There may be a couple of points:

  1. The clock rate that was mentioned by Carltoffel

  2. matrix-matrix if written in a simple way, it is a memory-bound algorithm. However, it is possible to rewrite it such that it is compute-bound. I do not know how much effort the developers of Intel Fortran compilers have put to fully optimize the function. When it is memory-bound, it is no surprise to encounter the increase of run time as the number of image increase because it is a hardware limit. When one image is running, there may be more memory bandwidth available per core as compared to running on all cores on a socket. In contrast, it is written in a fully optimized way to be compute bound, then only clock rate may be involved and if the clock rate is fixed, then there should not be in increase as the number of images increases.

  3. ifort has been developed for years, ifx has been under heavy development in recent years. You may encounter much different in performance when using different versions of the ifx compiler.

  4. In a code like

   do i = 1,l
      C = matmul(A,B)
   end do

the compiler most likely will find out the loop result does not depend on the iterations and it will drop the loop and do it once. Usually, people fool the compiler not to be able to find it.

In the second example, as opposed to the first one, I haven’t increased the number of images, it remains unchanged at four. The primary distinction here arises from utilizing different compilers: Intel Fortran Classic and Intel Fortran. Furthermore, tests involving only a single image for any small or large matrices consistently produce identical results: the second matmul operation using ifort takes more time.

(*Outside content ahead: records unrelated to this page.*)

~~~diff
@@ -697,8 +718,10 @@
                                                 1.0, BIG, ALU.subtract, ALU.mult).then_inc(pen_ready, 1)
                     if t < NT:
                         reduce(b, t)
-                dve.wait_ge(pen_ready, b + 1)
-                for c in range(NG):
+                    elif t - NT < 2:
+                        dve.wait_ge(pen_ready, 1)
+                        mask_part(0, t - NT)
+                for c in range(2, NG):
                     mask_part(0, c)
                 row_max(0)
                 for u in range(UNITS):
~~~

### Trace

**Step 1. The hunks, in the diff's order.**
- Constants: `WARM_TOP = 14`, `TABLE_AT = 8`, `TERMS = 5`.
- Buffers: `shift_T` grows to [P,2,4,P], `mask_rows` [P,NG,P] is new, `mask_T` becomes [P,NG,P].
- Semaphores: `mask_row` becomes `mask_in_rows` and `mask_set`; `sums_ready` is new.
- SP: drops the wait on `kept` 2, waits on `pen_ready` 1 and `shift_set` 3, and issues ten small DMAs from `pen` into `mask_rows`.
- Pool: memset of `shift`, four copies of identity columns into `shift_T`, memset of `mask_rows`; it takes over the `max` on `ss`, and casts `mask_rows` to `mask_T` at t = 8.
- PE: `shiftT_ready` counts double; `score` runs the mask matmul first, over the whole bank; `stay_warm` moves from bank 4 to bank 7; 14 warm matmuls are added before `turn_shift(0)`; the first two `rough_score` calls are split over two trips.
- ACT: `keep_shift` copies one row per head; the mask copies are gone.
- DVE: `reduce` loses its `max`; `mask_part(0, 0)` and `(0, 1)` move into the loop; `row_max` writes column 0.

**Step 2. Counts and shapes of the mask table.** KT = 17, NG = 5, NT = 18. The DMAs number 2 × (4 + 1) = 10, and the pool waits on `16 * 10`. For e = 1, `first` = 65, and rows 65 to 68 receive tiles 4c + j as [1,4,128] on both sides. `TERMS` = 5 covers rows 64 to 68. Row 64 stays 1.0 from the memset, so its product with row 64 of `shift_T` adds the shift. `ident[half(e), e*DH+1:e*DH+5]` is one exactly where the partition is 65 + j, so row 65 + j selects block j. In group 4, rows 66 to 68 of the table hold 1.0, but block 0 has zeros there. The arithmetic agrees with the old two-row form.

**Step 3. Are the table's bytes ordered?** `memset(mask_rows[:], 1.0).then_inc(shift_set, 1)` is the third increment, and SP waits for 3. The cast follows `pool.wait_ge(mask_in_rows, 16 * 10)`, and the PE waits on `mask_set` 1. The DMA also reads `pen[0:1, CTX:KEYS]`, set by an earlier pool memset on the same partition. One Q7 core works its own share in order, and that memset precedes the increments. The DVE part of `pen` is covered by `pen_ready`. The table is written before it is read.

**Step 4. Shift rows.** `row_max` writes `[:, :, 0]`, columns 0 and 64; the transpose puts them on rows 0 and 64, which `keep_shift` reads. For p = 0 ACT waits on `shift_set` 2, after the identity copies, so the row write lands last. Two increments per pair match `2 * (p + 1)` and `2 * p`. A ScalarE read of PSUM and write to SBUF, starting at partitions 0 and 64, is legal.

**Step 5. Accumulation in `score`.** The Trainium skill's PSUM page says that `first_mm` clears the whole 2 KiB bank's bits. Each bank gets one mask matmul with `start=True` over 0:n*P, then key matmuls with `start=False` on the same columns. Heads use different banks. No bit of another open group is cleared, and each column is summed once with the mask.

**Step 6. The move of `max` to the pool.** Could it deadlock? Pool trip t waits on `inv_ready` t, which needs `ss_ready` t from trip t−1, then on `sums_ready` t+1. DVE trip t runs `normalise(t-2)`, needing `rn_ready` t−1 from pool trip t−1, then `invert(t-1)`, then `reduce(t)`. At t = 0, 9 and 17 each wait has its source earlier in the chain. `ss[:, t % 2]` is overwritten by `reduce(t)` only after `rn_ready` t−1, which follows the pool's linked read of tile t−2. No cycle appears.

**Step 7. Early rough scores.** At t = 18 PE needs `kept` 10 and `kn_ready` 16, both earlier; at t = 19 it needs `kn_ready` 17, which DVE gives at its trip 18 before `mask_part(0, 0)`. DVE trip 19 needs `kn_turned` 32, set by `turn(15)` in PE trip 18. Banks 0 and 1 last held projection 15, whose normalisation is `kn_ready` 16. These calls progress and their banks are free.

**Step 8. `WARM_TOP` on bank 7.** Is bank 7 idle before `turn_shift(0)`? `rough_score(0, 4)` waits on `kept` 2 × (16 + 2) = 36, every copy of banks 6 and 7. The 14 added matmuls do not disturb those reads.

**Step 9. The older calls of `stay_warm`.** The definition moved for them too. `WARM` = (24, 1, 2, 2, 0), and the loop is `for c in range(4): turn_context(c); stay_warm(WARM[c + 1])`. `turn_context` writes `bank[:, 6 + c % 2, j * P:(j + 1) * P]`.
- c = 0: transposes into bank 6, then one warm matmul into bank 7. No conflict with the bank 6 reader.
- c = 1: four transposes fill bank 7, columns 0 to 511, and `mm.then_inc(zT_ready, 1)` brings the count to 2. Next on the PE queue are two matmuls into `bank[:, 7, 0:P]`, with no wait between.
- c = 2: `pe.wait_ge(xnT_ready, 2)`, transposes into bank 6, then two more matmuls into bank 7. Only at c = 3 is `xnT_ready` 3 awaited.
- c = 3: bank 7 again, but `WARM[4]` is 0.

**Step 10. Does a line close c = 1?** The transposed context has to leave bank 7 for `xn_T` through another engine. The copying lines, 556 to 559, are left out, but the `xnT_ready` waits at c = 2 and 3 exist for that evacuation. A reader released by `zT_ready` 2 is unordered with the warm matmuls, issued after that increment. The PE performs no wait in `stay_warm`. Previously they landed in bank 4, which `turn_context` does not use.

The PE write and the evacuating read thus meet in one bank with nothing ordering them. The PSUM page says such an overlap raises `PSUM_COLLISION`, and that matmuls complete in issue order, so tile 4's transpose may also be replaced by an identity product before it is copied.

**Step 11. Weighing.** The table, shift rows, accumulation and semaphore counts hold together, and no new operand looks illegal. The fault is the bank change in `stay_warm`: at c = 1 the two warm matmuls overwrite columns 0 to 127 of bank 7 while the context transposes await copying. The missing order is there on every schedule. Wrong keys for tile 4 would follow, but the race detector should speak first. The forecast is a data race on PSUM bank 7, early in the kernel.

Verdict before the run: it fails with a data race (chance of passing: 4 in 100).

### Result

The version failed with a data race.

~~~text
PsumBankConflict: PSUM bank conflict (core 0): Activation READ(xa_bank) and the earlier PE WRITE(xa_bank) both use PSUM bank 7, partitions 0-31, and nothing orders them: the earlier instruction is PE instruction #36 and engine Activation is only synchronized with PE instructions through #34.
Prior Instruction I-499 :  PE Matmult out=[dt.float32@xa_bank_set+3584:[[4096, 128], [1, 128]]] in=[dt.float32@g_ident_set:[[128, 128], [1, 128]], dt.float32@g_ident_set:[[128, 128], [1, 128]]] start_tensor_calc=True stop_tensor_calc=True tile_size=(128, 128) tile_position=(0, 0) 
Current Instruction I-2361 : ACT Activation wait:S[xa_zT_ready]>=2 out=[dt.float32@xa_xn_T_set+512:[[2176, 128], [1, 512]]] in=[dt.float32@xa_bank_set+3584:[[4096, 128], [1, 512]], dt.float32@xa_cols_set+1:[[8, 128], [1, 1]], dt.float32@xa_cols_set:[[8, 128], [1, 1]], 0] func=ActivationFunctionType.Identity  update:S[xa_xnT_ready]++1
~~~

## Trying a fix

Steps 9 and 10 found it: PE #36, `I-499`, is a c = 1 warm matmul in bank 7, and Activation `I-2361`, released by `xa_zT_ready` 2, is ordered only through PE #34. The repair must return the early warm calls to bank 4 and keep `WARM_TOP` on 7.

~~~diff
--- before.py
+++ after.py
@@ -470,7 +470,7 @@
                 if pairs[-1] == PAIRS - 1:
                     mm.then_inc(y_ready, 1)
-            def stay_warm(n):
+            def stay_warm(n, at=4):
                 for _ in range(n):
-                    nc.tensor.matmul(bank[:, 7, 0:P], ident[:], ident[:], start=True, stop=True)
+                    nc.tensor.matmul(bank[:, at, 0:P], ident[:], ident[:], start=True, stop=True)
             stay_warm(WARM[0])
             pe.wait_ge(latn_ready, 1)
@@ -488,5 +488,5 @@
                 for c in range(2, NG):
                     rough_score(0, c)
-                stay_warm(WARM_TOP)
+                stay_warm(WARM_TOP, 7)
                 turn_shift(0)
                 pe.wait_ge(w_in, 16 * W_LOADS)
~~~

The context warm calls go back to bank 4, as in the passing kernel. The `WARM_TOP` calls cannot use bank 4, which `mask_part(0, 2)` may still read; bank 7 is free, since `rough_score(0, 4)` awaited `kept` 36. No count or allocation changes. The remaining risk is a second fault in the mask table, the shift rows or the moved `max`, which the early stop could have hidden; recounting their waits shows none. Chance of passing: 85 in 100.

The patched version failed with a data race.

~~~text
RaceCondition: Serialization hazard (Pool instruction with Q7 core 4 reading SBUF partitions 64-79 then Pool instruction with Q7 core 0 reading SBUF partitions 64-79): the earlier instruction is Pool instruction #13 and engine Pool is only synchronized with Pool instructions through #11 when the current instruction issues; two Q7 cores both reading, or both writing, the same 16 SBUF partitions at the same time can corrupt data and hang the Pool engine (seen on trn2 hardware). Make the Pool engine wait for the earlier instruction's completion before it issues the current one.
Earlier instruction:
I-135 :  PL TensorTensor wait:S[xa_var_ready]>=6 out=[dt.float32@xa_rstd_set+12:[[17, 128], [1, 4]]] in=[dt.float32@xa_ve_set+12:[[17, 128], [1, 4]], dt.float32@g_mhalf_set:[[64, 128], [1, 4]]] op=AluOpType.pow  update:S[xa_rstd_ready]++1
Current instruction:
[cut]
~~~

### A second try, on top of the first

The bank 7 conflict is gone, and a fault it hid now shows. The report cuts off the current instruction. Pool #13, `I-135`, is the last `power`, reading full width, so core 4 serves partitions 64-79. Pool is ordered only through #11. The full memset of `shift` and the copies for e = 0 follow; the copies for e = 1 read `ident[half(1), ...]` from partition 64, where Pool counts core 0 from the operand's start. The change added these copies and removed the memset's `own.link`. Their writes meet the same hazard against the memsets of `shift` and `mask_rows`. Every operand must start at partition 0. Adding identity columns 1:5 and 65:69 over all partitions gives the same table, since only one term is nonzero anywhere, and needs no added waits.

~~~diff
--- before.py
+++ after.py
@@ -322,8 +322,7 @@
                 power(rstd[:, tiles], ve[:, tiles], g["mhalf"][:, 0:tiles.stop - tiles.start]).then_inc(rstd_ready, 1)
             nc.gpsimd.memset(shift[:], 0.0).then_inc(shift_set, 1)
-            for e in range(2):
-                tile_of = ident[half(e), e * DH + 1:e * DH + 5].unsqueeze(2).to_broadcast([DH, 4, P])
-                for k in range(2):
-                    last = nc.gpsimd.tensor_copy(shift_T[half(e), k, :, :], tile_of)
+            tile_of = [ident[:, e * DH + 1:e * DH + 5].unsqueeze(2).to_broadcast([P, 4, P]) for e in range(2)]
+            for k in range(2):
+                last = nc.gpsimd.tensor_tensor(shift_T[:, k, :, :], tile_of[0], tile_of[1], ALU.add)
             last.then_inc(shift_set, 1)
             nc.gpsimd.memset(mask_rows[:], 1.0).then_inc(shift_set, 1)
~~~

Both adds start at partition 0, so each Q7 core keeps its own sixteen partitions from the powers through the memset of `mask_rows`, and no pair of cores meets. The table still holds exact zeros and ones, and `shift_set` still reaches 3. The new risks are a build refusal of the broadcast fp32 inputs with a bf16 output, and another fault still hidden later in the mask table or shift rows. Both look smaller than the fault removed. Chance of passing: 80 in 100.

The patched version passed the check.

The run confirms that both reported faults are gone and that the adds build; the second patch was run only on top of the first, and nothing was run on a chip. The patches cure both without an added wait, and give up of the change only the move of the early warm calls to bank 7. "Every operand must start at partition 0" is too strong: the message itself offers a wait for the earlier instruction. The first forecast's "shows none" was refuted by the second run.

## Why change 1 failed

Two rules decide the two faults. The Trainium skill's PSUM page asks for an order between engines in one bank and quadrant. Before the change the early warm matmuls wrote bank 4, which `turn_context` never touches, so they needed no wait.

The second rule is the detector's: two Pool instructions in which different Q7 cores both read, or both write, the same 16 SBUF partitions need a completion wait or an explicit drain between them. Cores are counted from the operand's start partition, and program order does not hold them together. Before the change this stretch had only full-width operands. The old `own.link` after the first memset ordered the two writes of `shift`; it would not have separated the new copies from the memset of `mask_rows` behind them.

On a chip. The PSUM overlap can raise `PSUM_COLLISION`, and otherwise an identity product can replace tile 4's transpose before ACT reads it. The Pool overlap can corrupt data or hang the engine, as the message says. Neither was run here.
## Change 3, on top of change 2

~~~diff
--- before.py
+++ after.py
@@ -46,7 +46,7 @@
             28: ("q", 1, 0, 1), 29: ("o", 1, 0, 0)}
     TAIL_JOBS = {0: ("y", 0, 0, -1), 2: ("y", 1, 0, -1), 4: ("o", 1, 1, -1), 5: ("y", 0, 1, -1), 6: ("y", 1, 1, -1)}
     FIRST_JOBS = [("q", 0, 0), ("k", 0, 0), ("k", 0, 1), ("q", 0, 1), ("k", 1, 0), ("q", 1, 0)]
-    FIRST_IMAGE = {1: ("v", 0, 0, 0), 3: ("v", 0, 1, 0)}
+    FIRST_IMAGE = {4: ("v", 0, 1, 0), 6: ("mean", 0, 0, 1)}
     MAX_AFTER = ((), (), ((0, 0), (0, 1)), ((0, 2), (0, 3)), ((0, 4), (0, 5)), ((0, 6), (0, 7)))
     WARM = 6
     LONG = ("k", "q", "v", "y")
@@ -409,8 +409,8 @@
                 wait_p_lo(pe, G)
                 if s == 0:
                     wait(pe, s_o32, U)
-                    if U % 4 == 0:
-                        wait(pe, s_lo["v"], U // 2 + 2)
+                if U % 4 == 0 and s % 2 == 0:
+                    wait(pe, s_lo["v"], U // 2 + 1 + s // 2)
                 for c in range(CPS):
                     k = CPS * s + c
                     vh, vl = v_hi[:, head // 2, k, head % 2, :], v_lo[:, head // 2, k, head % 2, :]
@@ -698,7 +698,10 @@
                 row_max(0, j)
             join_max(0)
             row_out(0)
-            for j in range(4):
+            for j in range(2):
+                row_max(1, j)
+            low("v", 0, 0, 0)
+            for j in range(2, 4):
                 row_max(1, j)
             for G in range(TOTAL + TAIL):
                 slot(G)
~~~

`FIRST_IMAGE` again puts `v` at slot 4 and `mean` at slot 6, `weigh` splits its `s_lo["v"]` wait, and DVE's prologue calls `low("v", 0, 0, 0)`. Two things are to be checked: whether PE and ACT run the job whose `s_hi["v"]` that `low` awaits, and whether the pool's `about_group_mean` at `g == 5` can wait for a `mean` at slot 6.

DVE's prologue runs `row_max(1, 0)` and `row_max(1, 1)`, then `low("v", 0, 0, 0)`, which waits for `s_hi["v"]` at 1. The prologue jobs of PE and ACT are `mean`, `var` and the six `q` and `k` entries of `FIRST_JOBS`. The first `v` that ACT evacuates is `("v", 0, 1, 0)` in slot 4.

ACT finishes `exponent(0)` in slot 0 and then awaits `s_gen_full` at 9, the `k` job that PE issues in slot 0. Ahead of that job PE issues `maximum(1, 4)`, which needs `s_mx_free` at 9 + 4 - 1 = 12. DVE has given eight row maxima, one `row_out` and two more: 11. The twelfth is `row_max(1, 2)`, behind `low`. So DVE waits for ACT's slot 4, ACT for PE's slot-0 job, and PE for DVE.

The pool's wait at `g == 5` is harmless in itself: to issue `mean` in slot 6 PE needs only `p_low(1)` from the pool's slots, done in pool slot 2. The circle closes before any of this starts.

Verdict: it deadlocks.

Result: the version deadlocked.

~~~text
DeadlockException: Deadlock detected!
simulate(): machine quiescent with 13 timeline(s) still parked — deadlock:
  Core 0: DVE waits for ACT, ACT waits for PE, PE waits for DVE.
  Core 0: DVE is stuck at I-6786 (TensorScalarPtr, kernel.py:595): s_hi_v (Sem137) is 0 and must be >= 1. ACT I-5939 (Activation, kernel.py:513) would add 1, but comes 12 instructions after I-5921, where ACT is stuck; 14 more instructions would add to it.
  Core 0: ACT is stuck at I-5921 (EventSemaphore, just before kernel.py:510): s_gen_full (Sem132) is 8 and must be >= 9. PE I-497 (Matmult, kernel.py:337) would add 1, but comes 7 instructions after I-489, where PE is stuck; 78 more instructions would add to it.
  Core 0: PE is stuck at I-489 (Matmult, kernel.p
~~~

If point 4 in this case is true, it should apply to all three loops involving first matmul, transpose, and the second matmul. However, this doesn’t happen because I’m averaging the time across l loops and this can be shown easily.

For an algorithm that can be much optimized like matmul, it is fine to observe different performances between Intel Legacy compiler and the modern LLVM ifx. They are very different anyway.

Concerning the loop, you can try to generate the assembly file with “-S” or use

to find out that deleting the loop will not change it because the compiler detects it, in this case it is easy for the compiler to find out.
Also, the size of the binary file does not change when I delete the loop lines.

One more point, when the memory access pattern is not good, such arrays are not strided. Then, there will be a huge impact on performance. In the case of small arrays that fit into cache, the issue of cache line misses and in the case of large arrays memory bandwidth and latency.
I do not know what matmul does when arrays doe not have a proper stride. Does it transpose? It would be good if someone from Intel or Gfortran community can answer it.